Las 16 niñas duermen en la misma habitación.

Nacional > En Sarandí de Aiguá

La historia de 16 niñas que duermen en una escuela que resurgió de las llamas

Tres años después del incendio que destruyó el 60% del centro educativo, la escuela de Sarandí de Aiguá vuelve a ser el aula y la casa de 16 alumnas
Tiempo de lectura: -'
17 de diciembre de 2022 a las 05:04

Hay un pizarrón, hay un comedor, hay un salón de clases —en realidad hay dos—, hay juegos al aire libre y un rincón de libros… como en cualquier escuela. Hay una habitación con ocho cuchetas, 16 colchones y peluches sobre esos colchones. Hay un baño con ducha, hay cepillos de dientes de los más diversos colores y hay roperos… como en cualquier casa. Hay una escuela que es, a la vez, una casa.

La escuela —suelen decir los adultos— es como una segunda casa. Pero para las 16 alumnas de la escuela rural n° 15 de Sarandí de Aiguá, la institución educativa es su primer hogar. Pasan allí las horas de clase y de las comidas, las noches, los miedos, la extrañitis, la caída del primer diente, la primera menstruación, los primeros sueños.

Desde un parlante móvil sale una música tenue, apenas perceptible. Los primeros rayos del sol del amanecer se cuelan por el diminuto espacio que separa a la cortina black-out de la ventana de la habitación. Se escuchan unos pasos sigilosos de una señora que se acerca a la cortina y la levanta poco a poco. De pronto, una cabeza asoma desde debajo de un acolchado rojo, en una de las camas de abajo, y la voz fina de una niña dice: 
—¡Buenos días, maestra!

Maite está triste, pero no se le nota. Esta semana vive sus últimos despertares en esta habitación, su habitación desde hace seis años cuando entró por primera vez con su túnica blanca, con la moña azul y sin saber siquiera el abecedario. Sabe que tras el acto de cierre de cursos, y de ser bañada con los huevos que obtienen del gallinero de la propia escuela en ese ritual tradicional al que se somete a los recién graduados, dirá adiós para siempre a las maestras-madres, al director-padre, y al resto de alumnas-hermanas.

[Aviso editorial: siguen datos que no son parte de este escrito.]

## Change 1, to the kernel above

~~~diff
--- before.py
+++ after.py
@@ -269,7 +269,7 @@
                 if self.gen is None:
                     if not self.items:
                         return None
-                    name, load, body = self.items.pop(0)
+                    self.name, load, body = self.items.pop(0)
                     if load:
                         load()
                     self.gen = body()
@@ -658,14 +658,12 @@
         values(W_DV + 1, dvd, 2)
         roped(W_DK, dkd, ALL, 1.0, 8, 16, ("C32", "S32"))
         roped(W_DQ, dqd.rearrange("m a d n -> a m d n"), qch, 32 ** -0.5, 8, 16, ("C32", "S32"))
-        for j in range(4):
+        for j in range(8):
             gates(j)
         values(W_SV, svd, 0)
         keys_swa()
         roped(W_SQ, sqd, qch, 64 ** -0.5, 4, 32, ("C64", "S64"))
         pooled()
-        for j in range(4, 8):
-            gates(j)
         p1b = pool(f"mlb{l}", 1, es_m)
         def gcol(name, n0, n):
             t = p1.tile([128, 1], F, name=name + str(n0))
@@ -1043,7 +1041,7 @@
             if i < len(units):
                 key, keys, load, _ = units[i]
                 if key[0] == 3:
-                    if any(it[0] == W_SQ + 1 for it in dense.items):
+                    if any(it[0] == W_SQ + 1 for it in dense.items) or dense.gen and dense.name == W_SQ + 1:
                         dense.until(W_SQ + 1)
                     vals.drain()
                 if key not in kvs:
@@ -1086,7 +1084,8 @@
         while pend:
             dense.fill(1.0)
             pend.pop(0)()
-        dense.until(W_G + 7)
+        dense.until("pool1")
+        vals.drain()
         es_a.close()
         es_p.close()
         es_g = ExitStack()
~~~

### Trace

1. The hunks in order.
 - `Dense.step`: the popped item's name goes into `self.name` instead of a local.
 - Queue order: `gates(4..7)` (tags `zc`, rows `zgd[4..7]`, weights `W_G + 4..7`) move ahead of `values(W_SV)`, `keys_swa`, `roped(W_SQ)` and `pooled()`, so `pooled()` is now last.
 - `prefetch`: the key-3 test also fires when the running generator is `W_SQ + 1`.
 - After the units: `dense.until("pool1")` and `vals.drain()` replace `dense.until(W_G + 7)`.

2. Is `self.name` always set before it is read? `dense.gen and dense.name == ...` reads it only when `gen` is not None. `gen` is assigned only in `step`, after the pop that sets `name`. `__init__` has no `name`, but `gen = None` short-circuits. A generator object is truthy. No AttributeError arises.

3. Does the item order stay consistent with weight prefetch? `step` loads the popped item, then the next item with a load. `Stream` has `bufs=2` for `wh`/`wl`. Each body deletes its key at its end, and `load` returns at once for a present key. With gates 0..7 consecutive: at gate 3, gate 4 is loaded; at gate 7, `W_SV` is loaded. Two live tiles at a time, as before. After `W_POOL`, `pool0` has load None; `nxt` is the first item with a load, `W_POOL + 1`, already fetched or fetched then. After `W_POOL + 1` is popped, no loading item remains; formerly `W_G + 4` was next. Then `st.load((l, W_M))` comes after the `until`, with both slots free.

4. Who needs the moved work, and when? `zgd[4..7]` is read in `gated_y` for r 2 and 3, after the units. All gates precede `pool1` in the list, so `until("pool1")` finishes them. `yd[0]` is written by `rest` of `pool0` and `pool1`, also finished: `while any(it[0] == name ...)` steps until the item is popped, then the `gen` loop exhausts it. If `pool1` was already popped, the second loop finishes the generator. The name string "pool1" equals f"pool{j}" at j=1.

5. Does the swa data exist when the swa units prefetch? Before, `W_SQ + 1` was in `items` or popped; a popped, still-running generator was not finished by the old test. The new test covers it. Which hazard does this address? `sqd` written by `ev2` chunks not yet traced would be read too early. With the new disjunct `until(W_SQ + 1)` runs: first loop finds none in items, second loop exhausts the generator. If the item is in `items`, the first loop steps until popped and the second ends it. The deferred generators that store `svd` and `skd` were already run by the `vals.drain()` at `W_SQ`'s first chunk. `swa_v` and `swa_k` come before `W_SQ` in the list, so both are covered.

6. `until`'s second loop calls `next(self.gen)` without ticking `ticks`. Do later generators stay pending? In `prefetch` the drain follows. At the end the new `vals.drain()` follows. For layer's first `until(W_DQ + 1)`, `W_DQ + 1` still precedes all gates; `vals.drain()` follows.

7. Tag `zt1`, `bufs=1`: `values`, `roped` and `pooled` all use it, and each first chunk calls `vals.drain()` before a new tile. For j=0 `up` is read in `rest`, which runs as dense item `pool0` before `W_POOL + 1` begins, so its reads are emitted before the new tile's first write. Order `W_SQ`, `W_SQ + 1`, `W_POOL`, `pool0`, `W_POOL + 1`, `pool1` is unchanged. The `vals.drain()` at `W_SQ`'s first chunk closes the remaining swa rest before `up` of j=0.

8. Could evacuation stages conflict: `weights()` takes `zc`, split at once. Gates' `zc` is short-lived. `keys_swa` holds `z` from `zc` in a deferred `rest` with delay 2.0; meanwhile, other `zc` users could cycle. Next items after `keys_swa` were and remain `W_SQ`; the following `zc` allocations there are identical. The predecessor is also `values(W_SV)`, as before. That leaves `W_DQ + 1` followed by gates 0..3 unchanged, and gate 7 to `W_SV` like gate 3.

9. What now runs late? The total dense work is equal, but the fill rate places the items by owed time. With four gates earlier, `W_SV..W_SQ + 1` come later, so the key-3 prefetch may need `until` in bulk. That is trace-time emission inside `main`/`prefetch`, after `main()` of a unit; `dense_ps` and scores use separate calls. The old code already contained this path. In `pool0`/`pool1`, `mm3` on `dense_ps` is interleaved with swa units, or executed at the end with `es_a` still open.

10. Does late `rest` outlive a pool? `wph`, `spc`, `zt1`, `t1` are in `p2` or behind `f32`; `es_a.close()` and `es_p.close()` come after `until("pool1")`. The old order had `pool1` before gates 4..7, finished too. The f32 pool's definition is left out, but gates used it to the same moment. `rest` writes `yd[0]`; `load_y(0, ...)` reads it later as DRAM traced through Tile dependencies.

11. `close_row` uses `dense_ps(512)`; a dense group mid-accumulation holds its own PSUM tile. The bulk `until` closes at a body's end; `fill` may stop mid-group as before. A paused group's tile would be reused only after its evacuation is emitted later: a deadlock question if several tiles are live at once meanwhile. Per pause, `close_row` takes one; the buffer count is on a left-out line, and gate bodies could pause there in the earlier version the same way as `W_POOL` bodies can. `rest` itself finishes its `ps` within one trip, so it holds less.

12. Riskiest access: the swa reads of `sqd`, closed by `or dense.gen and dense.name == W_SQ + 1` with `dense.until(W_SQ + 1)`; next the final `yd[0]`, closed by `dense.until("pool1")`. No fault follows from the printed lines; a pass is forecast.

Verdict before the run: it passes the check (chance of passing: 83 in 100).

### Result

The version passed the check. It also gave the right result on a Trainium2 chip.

El director es como el padre y las maestras las madres.

No habrá cánticos del estilo “Eo, eo, eo, pasamos al liceo…”, porque ni siquiera se conoce si habrá liceo, o UTU, o continuidad educativa alguna. Porque como Maite, las alumnas de esta escuela viven internadas en este centro en el límite entre Maldonado, Rocha y Lavalleja porque sus familias las abandonaron, o no pueden hacerse cargo, o no hay familias.

Una de las chicas era la menor de seis hermanos. Su madre era adicta a la pasta base y empezó a venderlo todo para consumir. Primero un florero, una tele, una jarra eléctrica… hasta que en la desesperación, cuando ya estaban en la calle, quiso vender a sus niñas. El Estado intervino, le quitó la patria potestad, las menores pasaron a manos de una abuela que tenía que hacerse cargo —sin lograrlo—, para al fin y al cabo quedar internadas en la escuela rural de Sarandí de Aiguá.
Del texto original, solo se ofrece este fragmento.